Along with the automatic report generation, this has proven an immensely powerful tool which makes grading much simpler. In future versions, I’ll look into making the interface preservation more intelligent, so it is allowed to change a declaration from “var a: INT” to “var a, b: INT” and so it is not allowed to add arcs to places/transitions on interface pages that are not intended to be modified. I’ll also check that information flows correctly, i.e., that an interface place is not used for temporary storage. I’ll also add more sanity checks, such as token preservation, i.e., that no tokens are produced/consumed except when allowed, so no resources are consumed, produced or leaked.
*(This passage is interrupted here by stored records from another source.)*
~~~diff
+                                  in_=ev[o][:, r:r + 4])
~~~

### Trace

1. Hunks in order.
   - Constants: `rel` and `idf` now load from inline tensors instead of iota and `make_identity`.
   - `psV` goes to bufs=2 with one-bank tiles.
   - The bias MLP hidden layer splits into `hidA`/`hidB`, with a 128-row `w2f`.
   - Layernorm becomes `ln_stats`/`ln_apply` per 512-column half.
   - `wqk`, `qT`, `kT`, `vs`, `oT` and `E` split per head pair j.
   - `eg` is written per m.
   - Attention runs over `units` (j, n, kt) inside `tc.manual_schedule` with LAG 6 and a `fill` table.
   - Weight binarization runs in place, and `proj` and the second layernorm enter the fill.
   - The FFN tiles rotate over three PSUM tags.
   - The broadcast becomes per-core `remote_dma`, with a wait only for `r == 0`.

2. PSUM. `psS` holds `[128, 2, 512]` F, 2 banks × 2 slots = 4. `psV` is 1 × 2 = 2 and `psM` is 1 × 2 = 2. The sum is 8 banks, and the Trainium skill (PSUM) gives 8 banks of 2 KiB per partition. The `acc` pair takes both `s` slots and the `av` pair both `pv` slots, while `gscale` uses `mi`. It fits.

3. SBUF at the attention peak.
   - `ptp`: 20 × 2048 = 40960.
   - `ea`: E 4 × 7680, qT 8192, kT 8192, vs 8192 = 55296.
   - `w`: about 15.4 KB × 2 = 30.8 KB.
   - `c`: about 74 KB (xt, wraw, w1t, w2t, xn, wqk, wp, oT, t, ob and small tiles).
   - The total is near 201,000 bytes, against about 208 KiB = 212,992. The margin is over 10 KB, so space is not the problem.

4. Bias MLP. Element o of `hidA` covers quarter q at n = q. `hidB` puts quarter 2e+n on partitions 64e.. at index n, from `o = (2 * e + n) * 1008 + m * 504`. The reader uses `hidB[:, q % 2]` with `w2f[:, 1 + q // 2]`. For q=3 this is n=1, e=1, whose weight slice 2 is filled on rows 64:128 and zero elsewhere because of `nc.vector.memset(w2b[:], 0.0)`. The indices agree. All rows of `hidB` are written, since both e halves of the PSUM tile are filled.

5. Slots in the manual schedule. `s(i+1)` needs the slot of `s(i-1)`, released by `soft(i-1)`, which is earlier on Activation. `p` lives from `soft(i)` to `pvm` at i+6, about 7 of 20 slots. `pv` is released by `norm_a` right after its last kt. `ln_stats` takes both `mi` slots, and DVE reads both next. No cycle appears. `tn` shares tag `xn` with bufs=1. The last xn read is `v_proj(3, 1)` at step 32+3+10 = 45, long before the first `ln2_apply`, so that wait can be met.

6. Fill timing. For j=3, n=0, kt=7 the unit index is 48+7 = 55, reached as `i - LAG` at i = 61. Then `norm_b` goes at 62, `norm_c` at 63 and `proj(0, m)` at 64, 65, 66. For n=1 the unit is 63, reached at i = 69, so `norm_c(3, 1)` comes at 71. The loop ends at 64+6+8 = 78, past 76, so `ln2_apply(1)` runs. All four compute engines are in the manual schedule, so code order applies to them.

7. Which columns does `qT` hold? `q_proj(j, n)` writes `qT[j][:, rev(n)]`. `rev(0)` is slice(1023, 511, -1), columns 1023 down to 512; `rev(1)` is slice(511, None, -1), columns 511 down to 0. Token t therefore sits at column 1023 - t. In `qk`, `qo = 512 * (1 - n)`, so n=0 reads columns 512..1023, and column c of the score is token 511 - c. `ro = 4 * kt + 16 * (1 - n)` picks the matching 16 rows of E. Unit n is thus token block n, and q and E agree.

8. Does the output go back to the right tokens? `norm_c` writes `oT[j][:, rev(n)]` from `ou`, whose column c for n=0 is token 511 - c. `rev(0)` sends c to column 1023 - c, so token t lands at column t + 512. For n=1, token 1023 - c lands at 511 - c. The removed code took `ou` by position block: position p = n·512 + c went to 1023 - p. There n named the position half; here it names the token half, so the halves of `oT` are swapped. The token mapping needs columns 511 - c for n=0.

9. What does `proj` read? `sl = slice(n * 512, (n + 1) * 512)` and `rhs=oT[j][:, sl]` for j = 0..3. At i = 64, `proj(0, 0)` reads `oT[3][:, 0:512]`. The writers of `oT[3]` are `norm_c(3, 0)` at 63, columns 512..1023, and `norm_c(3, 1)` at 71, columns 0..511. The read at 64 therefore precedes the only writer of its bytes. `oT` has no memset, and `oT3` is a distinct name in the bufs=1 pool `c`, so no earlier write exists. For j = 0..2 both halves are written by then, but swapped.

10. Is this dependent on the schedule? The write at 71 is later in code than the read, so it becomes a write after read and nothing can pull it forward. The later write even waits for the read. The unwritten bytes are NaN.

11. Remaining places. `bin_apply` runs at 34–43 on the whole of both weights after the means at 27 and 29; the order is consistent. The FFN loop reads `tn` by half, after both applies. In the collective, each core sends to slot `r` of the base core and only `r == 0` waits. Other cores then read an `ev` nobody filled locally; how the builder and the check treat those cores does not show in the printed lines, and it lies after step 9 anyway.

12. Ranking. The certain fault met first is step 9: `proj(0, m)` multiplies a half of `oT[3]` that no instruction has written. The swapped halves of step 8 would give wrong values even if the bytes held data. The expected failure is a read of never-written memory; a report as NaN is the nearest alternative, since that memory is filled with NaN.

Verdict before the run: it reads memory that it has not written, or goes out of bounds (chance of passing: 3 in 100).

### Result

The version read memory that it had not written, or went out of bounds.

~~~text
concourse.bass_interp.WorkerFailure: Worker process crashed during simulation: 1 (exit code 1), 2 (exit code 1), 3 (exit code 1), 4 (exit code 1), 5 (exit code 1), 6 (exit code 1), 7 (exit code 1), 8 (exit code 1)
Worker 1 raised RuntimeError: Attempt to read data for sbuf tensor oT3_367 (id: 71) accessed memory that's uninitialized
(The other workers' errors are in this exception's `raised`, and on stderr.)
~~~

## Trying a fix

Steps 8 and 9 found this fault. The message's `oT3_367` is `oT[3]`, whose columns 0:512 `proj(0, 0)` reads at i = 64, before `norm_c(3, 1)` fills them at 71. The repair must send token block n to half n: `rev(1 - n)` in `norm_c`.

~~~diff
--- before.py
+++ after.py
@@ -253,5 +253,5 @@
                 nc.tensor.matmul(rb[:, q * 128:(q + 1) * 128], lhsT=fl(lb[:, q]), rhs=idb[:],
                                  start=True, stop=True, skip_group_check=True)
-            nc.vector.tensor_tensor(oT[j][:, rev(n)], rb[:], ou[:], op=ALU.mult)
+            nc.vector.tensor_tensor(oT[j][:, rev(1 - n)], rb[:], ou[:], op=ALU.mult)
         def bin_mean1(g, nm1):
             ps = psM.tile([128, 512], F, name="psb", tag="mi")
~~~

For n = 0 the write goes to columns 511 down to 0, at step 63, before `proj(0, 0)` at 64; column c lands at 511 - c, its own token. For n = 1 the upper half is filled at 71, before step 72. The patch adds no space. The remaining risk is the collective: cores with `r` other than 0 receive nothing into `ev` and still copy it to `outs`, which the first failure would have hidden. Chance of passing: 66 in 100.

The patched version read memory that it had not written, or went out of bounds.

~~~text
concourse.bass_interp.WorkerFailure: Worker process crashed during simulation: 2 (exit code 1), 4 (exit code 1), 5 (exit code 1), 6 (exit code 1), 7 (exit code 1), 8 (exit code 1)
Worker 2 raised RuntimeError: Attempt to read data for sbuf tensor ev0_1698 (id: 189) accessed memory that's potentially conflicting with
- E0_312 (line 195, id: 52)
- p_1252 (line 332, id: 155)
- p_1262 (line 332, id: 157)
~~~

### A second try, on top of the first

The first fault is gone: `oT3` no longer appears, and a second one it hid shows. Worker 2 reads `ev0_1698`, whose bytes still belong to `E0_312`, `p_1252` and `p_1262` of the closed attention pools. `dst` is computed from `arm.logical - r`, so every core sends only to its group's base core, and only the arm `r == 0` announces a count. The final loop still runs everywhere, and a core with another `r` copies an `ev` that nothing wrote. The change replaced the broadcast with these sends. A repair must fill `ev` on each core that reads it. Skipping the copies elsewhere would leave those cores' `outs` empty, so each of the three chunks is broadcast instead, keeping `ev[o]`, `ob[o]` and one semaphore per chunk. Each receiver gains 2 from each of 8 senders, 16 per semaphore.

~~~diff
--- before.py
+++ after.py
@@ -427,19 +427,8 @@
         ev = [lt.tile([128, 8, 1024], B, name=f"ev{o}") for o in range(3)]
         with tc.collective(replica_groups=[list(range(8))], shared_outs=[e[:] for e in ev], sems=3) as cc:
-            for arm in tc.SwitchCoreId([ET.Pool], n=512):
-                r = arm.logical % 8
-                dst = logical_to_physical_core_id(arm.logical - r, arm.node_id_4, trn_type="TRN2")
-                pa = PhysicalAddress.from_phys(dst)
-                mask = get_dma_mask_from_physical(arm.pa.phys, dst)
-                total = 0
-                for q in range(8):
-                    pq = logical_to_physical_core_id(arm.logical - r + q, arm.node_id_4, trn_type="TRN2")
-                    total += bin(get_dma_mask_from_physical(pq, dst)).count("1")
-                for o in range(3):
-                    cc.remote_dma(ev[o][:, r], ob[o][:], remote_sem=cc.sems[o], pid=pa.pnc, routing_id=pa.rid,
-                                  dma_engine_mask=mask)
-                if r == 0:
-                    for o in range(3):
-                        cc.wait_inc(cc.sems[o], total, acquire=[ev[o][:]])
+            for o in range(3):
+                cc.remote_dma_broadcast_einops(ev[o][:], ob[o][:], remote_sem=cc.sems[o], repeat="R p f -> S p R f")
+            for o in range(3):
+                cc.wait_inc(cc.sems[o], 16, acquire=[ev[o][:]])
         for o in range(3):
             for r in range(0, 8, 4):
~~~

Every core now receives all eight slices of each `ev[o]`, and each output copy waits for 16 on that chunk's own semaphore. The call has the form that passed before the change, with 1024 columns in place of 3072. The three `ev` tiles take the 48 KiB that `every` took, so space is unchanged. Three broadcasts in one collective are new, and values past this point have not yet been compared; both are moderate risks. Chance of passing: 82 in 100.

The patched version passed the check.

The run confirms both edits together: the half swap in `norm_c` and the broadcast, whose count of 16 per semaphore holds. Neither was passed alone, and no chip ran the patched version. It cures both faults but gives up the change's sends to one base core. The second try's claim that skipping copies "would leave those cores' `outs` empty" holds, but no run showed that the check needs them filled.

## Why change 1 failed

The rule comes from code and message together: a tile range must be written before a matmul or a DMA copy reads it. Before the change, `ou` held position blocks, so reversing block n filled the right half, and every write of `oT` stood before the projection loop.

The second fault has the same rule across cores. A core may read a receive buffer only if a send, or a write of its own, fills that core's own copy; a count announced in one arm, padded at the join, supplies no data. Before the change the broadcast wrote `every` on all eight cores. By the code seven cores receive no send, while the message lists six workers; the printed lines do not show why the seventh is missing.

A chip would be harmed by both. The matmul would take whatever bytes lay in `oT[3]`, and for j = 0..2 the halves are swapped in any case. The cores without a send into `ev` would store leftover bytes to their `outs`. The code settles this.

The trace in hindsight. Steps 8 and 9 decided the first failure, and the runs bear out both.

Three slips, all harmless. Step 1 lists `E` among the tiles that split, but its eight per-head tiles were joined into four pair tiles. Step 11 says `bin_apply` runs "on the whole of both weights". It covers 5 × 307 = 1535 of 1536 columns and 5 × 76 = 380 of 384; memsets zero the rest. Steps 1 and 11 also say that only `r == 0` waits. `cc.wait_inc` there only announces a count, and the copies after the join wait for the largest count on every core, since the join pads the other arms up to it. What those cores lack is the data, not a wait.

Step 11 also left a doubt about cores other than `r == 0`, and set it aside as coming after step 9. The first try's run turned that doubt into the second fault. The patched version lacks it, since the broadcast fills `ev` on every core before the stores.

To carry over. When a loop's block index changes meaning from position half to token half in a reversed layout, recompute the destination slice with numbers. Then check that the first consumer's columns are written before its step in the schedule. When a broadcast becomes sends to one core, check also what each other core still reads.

I’ll also add a new grader for doing performance analysis, including running simulation repetitions and automatically including the performance report in the final report.

I’ll also put some effort in making two new user interfaces for the tool: one for testing BTL formulae and one for students. The current workflow of testing formulae is absolutely annoying: start the grader, set up a grading process (at least 3 fields), load at least one model, run simulations, export report, and finally locate error, fix script and start from the beginning. The new tool will allow you to specify a base model, a location of models, a location of a script, and to repeatedly run the generation. The report will be viewable from within the tool. Maybe it will even be possible to edit the formula from within the tool. Models will not have to be reloaded. The student interface will allow students to run (restricted versions of) test-scripts and remove the most grave errors before handing in. Further in the future, I’ll look into making a web-service for performing tests, so students just upload their model and get immediate feedback.

While the tool is already very useful, I plan to actively extend it, and I’m very open to suggestions!